- **PROBLEM DESCRIPTION**
Hand back all of the records exactly as they read.

- **EXERCISE MATERIAL**
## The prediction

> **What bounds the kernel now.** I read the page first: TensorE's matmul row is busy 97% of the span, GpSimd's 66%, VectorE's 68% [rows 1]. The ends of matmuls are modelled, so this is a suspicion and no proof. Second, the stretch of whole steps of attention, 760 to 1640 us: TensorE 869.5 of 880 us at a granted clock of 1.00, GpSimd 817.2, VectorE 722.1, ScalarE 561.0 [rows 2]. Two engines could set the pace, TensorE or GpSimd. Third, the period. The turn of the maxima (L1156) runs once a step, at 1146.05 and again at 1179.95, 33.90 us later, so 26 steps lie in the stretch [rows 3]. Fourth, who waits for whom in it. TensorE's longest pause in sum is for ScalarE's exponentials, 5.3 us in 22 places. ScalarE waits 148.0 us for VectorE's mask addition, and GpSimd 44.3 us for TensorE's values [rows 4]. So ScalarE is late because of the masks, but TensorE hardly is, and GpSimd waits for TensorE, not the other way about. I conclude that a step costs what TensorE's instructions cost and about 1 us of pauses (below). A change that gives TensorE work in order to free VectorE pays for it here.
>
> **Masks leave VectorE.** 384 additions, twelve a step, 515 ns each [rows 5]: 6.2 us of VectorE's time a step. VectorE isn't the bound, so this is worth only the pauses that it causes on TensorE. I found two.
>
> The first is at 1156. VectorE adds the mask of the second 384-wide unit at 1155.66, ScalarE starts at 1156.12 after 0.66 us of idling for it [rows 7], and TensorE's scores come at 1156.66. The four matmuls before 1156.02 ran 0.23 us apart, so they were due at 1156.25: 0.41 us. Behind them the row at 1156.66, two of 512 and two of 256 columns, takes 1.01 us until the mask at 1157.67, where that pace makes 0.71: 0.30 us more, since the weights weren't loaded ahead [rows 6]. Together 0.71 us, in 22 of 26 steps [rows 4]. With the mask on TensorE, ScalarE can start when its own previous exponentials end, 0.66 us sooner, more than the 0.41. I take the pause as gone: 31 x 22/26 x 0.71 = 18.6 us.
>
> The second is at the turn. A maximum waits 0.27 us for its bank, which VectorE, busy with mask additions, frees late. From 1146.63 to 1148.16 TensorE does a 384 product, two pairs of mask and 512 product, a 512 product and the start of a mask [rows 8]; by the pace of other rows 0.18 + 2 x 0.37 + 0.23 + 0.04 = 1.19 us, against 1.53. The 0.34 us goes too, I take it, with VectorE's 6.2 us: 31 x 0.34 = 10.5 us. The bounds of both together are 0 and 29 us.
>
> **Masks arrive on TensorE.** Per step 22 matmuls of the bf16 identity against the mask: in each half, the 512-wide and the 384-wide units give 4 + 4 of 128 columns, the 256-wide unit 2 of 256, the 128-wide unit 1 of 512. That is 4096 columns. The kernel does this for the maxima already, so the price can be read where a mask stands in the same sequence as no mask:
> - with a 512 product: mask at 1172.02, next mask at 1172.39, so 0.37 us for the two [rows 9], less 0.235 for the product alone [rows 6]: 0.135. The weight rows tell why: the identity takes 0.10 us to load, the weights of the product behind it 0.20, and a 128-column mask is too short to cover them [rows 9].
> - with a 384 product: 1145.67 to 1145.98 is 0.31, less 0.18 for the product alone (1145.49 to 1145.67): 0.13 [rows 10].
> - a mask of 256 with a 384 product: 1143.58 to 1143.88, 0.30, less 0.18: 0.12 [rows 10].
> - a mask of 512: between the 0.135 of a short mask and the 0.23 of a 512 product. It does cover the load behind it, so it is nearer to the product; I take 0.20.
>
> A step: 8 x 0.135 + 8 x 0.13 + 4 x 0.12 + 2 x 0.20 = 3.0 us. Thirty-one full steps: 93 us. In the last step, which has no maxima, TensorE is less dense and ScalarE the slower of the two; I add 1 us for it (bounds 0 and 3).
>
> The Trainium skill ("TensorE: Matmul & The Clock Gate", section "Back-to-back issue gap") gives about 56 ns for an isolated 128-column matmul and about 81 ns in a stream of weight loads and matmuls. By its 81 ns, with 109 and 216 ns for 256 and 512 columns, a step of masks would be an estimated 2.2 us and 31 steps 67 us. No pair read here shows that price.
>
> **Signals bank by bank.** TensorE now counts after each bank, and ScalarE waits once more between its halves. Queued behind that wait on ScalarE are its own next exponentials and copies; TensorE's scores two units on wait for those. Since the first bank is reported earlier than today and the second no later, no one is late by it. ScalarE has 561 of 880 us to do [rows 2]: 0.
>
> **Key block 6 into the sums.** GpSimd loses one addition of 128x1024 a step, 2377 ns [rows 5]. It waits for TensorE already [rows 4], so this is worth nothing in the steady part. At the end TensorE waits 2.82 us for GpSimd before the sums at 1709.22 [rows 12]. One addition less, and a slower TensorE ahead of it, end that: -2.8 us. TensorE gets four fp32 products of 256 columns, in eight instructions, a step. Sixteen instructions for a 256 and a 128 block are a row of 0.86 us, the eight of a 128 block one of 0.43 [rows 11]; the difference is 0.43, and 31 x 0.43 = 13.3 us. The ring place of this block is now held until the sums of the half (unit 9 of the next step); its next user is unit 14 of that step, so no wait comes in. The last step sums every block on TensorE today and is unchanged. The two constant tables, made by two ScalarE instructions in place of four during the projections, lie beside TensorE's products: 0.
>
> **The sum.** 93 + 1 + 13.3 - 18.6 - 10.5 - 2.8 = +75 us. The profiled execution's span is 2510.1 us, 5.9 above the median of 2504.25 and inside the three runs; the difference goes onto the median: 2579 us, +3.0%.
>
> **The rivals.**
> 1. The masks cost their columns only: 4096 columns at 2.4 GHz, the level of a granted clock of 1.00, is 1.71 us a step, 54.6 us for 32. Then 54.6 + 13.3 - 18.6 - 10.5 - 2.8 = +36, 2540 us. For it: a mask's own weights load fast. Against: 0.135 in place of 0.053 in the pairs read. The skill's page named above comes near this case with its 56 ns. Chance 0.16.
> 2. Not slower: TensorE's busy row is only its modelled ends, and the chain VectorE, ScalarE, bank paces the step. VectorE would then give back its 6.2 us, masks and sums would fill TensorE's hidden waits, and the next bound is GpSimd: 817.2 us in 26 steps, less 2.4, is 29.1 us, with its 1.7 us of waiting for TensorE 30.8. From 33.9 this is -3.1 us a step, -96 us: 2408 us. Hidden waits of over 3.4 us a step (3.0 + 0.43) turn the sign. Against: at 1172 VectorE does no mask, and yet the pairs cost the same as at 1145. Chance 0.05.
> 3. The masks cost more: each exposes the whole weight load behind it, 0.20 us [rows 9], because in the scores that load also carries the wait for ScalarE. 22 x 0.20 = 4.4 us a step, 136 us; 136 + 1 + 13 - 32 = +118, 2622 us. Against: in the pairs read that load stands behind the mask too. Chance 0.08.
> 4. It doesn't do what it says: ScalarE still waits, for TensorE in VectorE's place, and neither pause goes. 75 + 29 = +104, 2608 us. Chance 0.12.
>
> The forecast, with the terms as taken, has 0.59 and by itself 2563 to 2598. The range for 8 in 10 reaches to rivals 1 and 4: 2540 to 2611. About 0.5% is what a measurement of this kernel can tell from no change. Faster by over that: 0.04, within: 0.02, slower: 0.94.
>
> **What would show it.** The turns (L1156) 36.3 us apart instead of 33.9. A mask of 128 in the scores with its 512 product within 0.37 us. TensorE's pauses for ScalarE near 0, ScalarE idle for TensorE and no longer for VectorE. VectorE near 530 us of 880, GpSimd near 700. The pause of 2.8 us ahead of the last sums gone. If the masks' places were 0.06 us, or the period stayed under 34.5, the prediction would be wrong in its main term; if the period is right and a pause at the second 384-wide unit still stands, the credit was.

- **EXERCISE OUTPUT**
## The prediction

> **What bounds the kernel now.** I read the page first: TensorE's matmul row is busy 97% of the span, GpSimd's 66%, VectorE's 68% [rows 1]. The ends of matmuls are modelled, so this is a suspicion and no proof. Second, the stretch of whole steps of attention, 760 to 1640 us: TensorE 869.5 of 880 us at a granted clock of 1.00, GpSimd 817.2, VectorE 722.1, ScalarE 561.0 [rows 2]. Two engines could set the pace, TensorE or GpSimd. Third, the period. The turn of the maxima (L1156) runs once a step, at 1146.05 and again at 1179.95, 33.90 us later, so 26 steps lie in the stretch [rows 3]. Fourth, who waits for whom in it. TensorE's longest pause in sum is for ScalarE's exponentials, 5.3 us in 22 places. ScalarE waits 148.0 us for VectorE's mask addition, and GpSimd 44.3 us for TensorE's values [rows 4]. So ScalarE is late because of the masks, but TensorE hardly is, and GpSimd waits for TensorE, not the other way about. I conclude that a step costs what TensorE's instructions cost and about 1 us of pauses (below). A change that gives TensorE work in order to free VectorE pays for it here.
>
> **Masks leave VectorE.** 384 additions, twelve a step, 515 ns each [rows 5]: 6.2 us of VectorE's time a step. VectorE isn't the bound, so this is worth only the pauses that it causes on TensorE. I found two.
>
> The first is at 1156. VectorE adds the mask of the second 384-wide unit at 1155.66, ScalarE starts at 1156.12 after 0.66 us of idling for it [rows 7], and TensorE's scores come at 1156.66. The four matmuls before 1156.02 ran 0.23 us apart, so they were due at 1156.25: 0.41 us. Behind them the row at 1156.66, two of 512 and two of 256 columns, takes 1.01 us until the mask at 1157.67, where that pace makes 0.71: 0.30 us more, since the weights weren't loaded ahead [rows 6]. Together 0.71 us, in 22 of 26 steps [rows 4]. With the mask on TensorE, ScalarE can start when its own previous exponentials end, 0.66 us sooner, more than the 0.41. I take the pause as gone: 31 x 22/26 x 0.71 = 18.6 us.
>
> The second is at the turn. A maximum waits 0.27 us for its bank, which VectorE, busy with mask additions, frees late. From 1146.63 to 1148.16 TensorE does a 384 product, two pairs of mask and 512 product, a 512 product and the start of a mask [rows 8]; by the pace of other rows 0.18 + 2 x 0.37 + 0.23 + 0.04 = 1.19 us, against 1.53. The 0.34 us goes too, I take it, with VectorE's 6.2 us: 31 x 0.34 = 10.5 us. The bounds of both together are 0 and 29 us.
>
> **Masks arrive on TensorE.** Per step 22 matmuls of the bf16 identity against the mask: in each half, the 512-wide and the 384-wide units give 4 + 4 of 128 columns, the 256-wide unit 2 of 256, the 128-wide unit 1 of 512. That is 4096 columns. The kernel does this for the maxima already, so the price can be read where a mask stands in the same sequence as no mask:
> - with a 512 product: mask at 1172.02, next mask at 1172.39, so 0.37 us for the two [rows 9], less 0.235 for the product alone [rows 6]: 0.135. The weight rows tell why: the identity takes 0.10 us to load, the weights of the product behind it 0.20, and a 128-column mask is too short to cover them [rows 9].
> - with a 384 product: 1145.67 to 1145.98 is 0.31, less 0.18 for the product alone (1145.49 to 1145.67): 0.13 [rows 10].
> - a mask of 256 with a 384 product: 1143.58 to 1143.88, 0.30, less 0.18: 0.12 [rows 10].
> - a mask of 512: between the 0.135 of a short mask and the 0.23 of a 512 product. It does cover the load behind it, so it is nearer to the product; I take 0.20.
>
> A step: 8 x 0.135 + 8 x 0.13 + 4 x 0.12 + 2 x 0.20 = 3.0 us. Thirty-one full steps: 93 us. In the last step, which has no maxima, TensorE is less dense and ScalarE the slower of the two; I add 1 us for it (bounds 0 and 3).
>
> The Trainium skill ("TensorE: Matmul & The Clock Gate", section "Back-to-back issue gap") gives about 56 ns for an isolated 128-column matmul and about 81 ns in a stream of weight loads and matmuls. By its 81 ns, with 109 and 216 ns for 256 and 512 columns, a step of masks would be an estimated 2.2 us and 31 steps 67 us. No pair read here shows that price.
>
> **Signals bank by bank.** TensorE now counts after each bank, and ScalarE waits once more between its halves. Queued behind that wait on ScalarE are its own next exponentials and copies; TensorE's scores two units on wait for those. Since the first bank is reported earlier than today and the second no later, no one is late by it. ScalarE has 561 of 880 us to do [rows 2]: 0.
>
> **Key block 6 into the sums.** GpSimd loses one addition of 128x1024 a step, 2377 ns [rows 5]. It waits for TensorE already [rows 4], so this is worth nothing in the steady part. At the end TensorE waits 2.82 us for GpSimd before the sums at 1709.22 [rows 12]. One addition less, and a slower TensorE ahead of it, end that: -2.8 us. TensorE gets four fp32 products of 256 columns, in eight instructions, a step. Sixteen instructions for a 256 and a 128 block are a row of 0.86 us, the eight of a 128 block one of 0.43 [rows 11]; the difference is 0.43, and 31 x 0.43 = 13.3 us. The ring place of this block is now held until the sums of the half (unit 9 of the next step); its next user is unit 14 of that step, so no wait comes in. The last step sums every block on TensorE today and is unchanged. The two constant tables, made by two ScalarE instructions in place of four during the projections, lie beside TensorE's products: 0.
>
> **The sum.** 93 + 1 + 13.3 - 18.6 - 10.5 - 2.8 = +75 us. The profiled execution's span is 2510.1 us, 5.9 above the median of 2504.25 and inside the three runs; the difference goes onto the median: 2579 us, +3.0%.
>
> **The rivals.**
> 1. The masks cost their columns only: 4096 columns at 2.4 GHz, the level of a granted clock of 1.00, is 1.71 us a step, 54.6 us for 32. Then 54.6 + 13.3 - 18.6 - 10.5 - 2.8 = +36, 2540 us. For it: a mask's own weights load fast. Against: 0.135 in place of 0.053 in the pairs read. The skill's page named above comes near this case with its 56 ns. Chance 0.16.
> 2. Not slower: TensorE's busy row is only its modelled ends, and the chain VectorE, ScalarE, bank paces the step. VectorE would then give back its 6.2 us, masks and sums would fill TensorE's hidden waits, and the next bound is GpSimd: 817.2 us in 26 steps, less 2.4, is 29.1 us, with its 1.7 us of waiting for TensorE 30.8. From 33.9 this is -3.1 us a step, -96 us: 2408 us. Hidden waits of over 3.4 us a step (3.0 + 0.43) turn the sign. Against: at 1172 VectorE does no mask, and yet the pairs cost the same as at 1145. Chance 0.05.
> 3. The masks cost more: each exposes the whole weight load behind it, 0.20 us [rows 9], because in the scores that load also carries the wait for ScalarE. 22 x 0.20 = 4.4 us a step, 136 us; 136 + 1 + 13 - 32 = +118, 2622 us. Against: in the pairs read that load stands behind the mask too. Chance 0.08.
> 4. It doesn't do what it says: ScalarE still waits, for TensorE in VectorE's place, and neither pause goes. 75 + 29 = +104, 2608 us. Chance 0.12.
>
> The forecast, with the terms as taken, has 0.59 and by itself 2563 to 2598. The range for 8 in 10 reaches to rivals 1 and 4: 2540 to 2611. About 0.5% is what a measurement of this kernel can tell from no change. Faster by over that: 0.04, within: 0.02, slower: 0.94.
>
> **What would show it.** The turns (L1156) 36.3 us apart instead of 33.9. A mask of 128 in the scores with its 512 product within 0.37 us. TensorE's pauses for ScalarE near 0, ScalarE idle for TensorE and no longer for VectorE. VectorE near 530 us of 880, GpSimd near 700. The pause of 2.8 us ahead of the last sums gone. If the masks' places were 0.06 us, or the period stayed under 34.5, the prediction would be wrong in its main term; if the period is right and a pause at the second 384-wide unit still stands, the credit was.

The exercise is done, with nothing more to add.